In her decision, the trial judge did not dispute plaintiff's testimony that she had made the payments at issue. Rather, the judge concluded:
I don't find that there's an enforceable contract here. I don't find that there's a meeting of the minds, based just upon your testimony.
Again, there's a relationship that has failed. In the course of that relationship, apparently, some monies were paid toward the rental of an apartment that the two of you were to reside in. It isn't clear why you think that the rental car should be included in anything that should be repaid, but the relationship failed, and now you seek for the monies that you were paying . . . for this relationship. You seek to have that repaid.
Not every provision of money to another constitutes a contract that's enforceable in a Court of law. It may be enforceable morally whereby people feel that . . . they're entitled to money back as a result of a failed relationship, but I'm not satisfied here, based upon these proofs, that there was ever a meeting of the minds at the outset of . . . the giving of the money that those monies would be repaid.
. . . . The tapes are ambiguous, at best.
So I don't find that there was a meeting of the minds of the parties at the outset where there was an offer and acceptance and a real defined contractual relationship.
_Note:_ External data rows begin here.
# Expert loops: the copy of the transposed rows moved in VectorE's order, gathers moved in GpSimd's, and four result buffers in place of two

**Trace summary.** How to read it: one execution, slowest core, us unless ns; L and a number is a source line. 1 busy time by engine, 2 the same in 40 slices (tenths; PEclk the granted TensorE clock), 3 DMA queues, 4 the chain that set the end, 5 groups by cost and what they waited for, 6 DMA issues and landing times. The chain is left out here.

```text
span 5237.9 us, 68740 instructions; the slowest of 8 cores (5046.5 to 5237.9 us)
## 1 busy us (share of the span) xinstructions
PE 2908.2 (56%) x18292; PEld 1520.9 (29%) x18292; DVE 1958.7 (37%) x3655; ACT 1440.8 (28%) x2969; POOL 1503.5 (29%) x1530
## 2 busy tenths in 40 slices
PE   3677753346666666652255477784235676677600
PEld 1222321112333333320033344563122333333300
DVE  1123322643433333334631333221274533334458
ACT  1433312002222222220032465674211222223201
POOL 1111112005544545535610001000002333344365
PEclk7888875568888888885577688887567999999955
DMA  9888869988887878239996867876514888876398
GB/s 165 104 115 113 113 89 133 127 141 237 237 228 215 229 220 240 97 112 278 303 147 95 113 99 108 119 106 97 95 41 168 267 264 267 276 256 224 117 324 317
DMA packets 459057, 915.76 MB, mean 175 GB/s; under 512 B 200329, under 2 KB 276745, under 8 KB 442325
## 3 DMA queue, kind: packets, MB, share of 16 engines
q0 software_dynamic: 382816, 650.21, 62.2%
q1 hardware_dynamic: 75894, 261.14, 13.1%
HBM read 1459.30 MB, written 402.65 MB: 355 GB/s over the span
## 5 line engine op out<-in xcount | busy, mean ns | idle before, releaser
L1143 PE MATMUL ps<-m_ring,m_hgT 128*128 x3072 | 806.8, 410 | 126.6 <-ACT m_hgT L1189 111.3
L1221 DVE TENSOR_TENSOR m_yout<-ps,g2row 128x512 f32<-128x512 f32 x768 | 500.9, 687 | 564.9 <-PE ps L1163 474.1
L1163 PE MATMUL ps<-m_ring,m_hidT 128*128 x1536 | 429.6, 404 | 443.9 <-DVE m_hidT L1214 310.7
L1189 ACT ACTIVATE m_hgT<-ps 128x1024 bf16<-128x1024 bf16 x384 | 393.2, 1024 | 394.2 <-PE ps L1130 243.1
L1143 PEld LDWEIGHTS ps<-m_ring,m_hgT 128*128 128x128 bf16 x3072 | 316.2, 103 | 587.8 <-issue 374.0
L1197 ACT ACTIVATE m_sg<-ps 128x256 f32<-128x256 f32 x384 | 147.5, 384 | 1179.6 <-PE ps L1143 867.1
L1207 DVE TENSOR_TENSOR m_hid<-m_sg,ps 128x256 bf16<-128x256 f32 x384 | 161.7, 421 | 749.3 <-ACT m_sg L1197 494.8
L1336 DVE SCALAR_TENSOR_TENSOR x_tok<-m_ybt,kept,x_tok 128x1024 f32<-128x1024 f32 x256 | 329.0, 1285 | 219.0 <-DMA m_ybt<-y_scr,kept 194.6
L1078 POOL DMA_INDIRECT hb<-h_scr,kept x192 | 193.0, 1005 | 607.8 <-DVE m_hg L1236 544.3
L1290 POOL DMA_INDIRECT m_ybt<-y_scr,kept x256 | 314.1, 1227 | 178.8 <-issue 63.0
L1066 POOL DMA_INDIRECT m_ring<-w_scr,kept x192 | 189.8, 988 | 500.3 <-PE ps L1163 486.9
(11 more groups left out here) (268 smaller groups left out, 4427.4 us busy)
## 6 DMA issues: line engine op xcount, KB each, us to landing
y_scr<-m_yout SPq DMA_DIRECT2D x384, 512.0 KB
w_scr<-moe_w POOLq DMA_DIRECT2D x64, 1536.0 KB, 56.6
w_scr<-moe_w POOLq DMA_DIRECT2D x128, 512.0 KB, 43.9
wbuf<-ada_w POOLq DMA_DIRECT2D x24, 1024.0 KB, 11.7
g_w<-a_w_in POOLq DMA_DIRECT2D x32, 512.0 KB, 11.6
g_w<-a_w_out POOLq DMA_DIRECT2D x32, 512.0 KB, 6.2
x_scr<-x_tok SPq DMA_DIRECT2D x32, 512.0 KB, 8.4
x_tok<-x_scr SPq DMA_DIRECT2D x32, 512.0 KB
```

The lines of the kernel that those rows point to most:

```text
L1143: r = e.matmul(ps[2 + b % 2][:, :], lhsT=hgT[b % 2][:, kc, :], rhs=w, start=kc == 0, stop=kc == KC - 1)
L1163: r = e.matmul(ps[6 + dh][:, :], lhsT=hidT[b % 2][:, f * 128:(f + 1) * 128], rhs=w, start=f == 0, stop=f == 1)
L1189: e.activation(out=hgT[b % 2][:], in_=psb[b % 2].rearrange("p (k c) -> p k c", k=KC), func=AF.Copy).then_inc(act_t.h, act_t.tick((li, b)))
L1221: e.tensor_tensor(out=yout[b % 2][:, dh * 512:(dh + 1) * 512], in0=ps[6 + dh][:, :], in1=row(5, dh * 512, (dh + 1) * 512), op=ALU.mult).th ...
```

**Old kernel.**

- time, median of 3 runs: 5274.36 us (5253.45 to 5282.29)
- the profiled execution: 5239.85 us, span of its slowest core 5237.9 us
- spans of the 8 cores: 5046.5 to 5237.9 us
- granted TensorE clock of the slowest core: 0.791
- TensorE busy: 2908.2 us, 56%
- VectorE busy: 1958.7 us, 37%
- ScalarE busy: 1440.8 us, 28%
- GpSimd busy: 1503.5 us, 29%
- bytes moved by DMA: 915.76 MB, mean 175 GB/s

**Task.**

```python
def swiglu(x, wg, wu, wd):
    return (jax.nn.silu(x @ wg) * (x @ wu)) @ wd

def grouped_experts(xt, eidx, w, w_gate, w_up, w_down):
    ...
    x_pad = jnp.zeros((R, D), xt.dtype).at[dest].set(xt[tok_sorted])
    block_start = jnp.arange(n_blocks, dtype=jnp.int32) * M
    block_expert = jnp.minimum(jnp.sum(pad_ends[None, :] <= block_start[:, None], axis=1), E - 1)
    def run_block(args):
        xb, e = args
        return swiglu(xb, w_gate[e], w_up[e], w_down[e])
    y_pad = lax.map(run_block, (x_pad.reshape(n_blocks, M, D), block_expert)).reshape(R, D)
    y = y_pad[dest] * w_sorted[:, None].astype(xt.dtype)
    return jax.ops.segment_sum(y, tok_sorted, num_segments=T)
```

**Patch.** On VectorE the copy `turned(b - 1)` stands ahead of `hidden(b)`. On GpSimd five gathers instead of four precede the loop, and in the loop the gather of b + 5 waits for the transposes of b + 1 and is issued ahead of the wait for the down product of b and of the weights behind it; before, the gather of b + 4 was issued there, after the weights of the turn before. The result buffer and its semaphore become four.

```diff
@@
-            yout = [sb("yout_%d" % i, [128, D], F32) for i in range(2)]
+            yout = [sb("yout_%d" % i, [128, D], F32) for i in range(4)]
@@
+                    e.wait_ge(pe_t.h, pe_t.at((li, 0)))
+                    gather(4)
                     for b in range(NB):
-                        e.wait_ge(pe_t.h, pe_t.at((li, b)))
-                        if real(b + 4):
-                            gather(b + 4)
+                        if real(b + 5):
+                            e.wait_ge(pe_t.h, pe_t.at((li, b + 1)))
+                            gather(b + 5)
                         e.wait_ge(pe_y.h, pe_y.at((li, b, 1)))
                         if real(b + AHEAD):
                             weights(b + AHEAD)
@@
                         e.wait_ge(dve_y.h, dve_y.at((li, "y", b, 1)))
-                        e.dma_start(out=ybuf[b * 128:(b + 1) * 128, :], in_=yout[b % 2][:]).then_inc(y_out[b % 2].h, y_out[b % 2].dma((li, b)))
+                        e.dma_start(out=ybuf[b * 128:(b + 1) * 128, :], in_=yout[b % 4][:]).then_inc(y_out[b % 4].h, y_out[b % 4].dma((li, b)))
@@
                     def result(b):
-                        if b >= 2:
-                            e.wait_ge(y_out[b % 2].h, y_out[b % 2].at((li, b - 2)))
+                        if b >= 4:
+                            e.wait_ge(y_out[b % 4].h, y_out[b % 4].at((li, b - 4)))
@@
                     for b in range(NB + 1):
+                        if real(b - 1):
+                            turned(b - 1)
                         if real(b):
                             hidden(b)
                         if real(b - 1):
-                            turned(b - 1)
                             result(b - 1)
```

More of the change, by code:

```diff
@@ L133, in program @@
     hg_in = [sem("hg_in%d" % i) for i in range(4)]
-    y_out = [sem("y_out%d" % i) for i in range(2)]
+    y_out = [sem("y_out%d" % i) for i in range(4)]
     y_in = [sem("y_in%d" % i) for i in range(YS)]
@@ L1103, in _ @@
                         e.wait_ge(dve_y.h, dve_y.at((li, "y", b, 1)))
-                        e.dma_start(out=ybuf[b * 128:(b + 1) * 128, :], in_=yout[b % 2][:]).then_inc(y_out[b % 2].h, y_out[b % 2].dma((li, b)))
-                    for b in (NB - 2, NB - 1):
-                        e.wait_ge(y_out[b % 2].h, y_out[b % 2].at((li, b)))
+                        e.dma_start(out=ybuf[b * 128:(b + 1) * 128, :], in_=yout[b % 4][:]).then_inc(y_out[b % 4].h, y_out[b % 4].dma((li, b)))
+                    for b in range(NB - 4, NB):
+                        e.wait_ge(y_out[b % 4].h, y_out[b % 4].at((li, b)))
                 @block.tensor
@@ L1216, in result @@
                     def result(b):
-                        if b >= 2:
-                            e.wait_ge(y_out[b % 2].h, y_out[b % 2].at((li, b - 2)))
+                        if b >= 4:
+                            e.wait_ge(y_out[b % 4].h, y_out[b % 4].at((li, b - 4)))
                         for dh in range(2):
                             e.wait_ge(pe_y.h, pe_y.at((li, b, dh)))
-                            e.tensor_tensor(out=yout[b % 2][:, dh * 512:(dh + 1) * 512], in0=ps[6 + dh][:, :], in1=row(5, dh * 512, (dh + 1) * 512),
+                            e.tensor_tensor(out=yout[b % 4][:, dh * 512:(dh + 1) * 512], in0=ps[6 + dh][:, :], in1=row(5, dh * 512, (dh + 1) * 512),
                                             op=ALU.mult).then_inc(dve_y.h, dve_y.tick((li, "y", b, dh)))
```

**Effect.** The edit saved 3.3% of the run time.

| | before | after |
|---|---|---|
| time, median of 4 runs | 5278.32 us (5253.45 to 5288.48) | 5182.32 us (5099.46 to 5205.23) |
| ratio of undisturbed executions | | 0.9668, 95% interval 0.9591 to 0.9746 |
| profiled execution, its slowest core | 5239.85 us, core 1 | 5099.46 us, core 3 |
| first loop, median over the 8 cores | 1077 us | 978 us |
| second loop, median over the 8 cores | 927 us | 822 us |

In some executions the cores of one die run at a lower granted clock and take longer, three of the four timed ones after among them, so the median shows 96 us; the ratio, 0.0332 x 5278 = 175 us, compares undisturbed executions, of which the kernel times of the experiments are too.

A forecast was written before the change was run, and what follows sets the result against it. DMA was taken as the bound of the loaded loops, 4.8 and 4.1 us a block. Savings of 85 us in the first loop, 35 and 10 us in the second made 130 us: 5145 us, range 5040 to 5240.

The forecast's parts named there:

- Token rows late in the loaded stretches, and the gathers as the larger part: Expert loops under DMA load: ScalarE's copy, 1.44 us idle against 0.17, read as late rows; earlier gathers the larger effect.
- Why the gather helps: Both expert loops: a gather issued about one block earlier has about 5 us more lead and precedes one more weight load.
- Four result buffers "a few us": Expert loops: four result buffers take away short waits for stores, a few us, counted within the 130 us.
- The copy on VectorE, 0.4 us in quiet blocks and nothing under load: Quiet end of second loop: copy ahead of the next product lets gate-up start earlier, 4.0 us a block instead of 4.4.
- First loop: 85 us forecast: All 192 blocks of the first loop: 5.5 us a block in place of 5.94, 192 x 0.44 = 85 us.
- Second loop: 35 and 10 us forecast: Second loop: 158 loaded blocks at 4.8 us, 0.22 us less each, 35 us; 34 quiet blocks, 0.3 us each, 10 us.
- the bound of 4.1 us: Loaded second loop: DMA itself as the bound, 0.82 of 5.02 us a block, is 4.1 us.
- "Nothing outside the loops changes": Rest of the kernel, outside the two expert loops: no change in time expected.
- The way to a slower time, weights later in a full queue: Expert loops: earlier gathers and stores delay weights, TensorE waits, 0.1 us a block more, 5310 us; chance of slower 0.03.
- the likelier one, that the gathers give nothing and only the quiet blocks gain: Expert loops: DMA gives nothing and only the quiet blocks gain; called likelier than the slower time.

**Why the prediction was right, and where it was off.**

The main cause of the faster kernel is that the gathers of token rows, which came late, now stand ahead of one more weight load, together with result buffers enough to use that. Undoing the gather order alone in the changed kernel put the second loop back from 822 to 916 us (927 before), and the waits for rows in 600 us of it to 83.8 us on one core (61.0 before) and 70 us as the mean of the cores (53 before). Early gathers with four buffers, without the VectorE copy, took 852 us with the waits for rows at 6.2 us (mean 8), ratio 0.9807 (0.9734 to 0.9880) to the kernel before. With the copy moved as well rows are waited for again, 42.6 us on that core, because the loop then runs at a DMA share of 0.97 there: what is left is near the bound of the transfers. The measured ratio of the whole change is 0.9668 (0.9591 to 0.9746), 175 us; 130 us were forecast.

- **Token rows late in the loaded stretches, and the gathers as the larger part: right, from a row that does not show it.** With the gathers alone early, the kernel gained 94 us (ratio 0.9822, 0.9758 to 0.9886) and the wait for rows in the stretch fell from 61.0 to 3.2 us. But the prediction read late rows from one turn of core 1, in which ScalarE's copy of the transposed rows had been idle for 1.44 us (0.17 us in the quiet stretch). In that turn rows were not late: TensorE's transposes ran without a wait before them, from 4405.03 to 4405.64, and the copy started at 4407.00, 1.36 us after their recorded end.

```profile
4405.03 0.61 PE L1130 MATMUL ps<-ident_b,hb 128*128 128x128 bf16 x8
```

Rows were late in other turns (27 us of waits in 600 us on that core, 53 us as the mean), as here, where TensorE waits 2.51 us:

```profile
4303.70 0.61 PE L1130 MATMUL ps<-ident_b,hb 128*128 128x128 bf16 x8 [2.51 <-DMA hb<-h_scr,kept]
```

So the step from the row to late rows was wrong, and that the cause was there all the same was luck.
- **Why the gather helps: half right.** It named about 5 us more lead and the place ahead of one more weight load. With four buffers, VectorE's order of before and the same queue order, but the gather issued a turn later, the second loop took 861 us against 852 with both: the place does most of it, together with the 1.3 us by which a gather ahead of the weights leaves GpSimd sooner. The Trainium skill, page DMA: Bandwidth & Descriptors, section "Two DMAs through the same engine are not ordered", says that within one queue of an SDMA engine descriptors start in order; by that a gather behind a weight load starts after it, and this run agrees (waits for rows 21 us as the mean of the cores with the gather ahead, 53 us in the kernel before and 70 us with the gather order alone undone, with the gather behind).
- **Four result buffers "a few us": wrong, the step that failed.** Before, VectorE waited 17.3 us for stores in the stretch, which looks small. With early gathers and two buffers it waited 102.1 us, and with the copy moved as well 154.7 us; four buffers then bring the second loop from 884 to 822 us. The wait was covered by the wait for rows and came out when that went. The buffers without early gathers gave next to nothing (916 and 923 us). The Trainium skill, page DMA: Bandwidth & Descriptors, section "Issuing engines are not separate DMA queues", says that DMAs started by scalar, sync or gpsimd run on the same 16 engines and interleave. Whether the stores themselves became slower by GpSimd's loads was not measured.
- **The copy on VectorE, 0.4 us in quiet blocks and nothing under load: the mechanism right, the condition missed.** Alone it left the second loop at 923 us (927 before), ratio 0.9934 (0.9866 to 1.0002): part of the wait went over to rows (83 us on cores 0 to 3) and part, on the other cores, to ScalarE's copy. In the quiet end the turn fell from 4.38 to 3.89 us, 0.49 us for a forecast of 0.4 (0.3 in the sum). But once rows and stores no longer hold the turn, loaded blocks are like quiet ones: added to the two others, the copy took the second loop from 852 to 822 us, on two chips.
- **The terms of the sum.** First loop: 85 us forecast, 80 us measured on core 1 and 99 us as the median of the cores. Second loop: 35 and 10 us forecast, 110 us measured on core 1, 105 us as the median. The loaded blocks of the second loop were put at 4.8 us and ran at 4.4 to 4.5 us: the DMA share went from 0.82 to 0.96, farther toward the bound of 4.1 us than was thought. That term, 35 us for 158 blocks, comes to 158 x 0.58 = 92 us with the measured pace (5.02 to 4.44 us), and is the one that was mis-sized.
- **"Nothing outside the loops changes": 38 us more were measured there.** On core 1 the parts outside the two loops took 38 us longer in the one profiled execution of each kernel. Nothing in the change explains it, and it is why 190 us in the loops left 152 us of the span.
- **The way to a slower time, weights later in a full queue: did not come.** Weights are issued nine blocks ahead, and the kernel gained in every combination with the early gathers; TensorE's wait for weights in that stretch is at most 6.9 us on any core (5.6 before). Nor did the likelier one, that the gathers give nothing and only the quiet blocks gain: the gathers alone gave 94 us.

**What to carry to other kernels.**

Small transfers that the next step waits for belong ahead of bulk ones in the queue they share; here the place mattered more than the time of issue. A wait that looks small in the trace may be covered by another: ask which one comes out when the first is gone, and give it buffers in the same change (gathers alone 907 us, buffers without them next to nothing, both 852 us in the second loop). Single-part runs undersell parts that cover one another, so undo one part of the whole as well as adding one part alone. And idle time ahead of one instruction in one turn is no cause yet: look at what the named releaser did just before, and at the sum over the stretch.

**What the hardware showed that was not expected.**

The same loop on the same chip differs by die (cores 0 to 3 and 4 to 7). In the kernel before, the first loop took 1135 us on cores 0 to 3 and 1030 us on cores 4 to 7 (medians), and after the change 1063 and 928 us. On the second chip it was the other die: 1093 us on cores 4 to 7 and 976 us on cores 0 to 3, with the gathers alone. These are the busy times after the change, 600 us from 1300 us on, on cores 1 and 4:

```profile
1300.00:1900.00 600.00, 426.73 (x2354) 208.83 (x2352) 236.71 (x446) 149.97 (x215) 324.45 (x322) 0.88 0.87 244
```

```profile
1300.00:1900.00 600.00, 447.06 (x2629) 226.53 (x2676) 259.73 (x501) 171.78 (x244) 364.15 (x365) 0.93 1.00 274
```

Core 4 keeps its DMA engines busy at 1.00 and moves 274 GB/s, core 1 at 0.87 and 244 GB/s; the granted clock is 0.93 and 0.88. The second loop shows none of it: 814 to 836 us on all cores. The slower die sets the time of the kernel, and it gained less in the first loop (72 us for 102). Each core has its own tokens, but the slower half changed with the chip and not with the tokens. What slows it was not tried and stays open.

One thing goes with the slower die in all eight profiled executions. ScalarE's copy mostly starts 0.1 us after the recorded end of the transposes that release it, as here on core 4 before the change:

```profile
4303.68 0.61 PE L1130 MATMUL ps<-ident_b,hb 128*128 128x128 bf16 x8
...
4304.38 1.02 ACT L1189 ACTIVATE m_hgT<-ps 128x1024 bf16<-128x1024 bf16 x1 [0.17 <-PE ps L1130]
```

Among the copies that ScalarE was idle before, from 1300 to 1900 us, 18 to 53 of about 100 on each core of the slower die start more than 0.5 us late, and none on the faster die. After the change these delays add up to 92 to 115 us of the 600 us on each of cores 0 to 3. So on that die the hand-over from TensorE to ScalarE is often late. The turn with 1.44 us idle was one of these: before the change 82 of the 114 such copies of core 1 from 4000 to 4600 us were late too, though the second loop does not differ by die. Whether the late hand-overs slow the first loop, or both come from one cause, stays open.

And unless you have that meeting of the minds, you don't have a contract, at which point, the failure to pay is not a breach of the contract, so I don't find there's a contract here.
Under the totality of circumstances, we conclude that the trial judge erred in finding no "meeting of the minds" between the parties regarding defendant's repayment of the funds in question. In the context of the relationship between the parties, defendant's email statement, "I will[,]" was sufficient to establish his intention to repay plaintiff as she asserted. Plaintiff's evidence, which was presented at a proof hearing was, uncontroverted. Although the trial judge found the voicemail messages "ambiguous, at best[,]" defendant's email message was unambiguous. The trial judge ignored that message in her decision.
"[I]f parties agree on essential terms and manifest an intention to be bound by those terms, they have created an enforceable contract." Weichert Co. Realtors v. Ryan, 128 N.J. 427, 435 (1992). Plaintiff presented proof of both elements of an enforceable contract.
Reversed and remanded for entry of judgment in favor of plaintiff.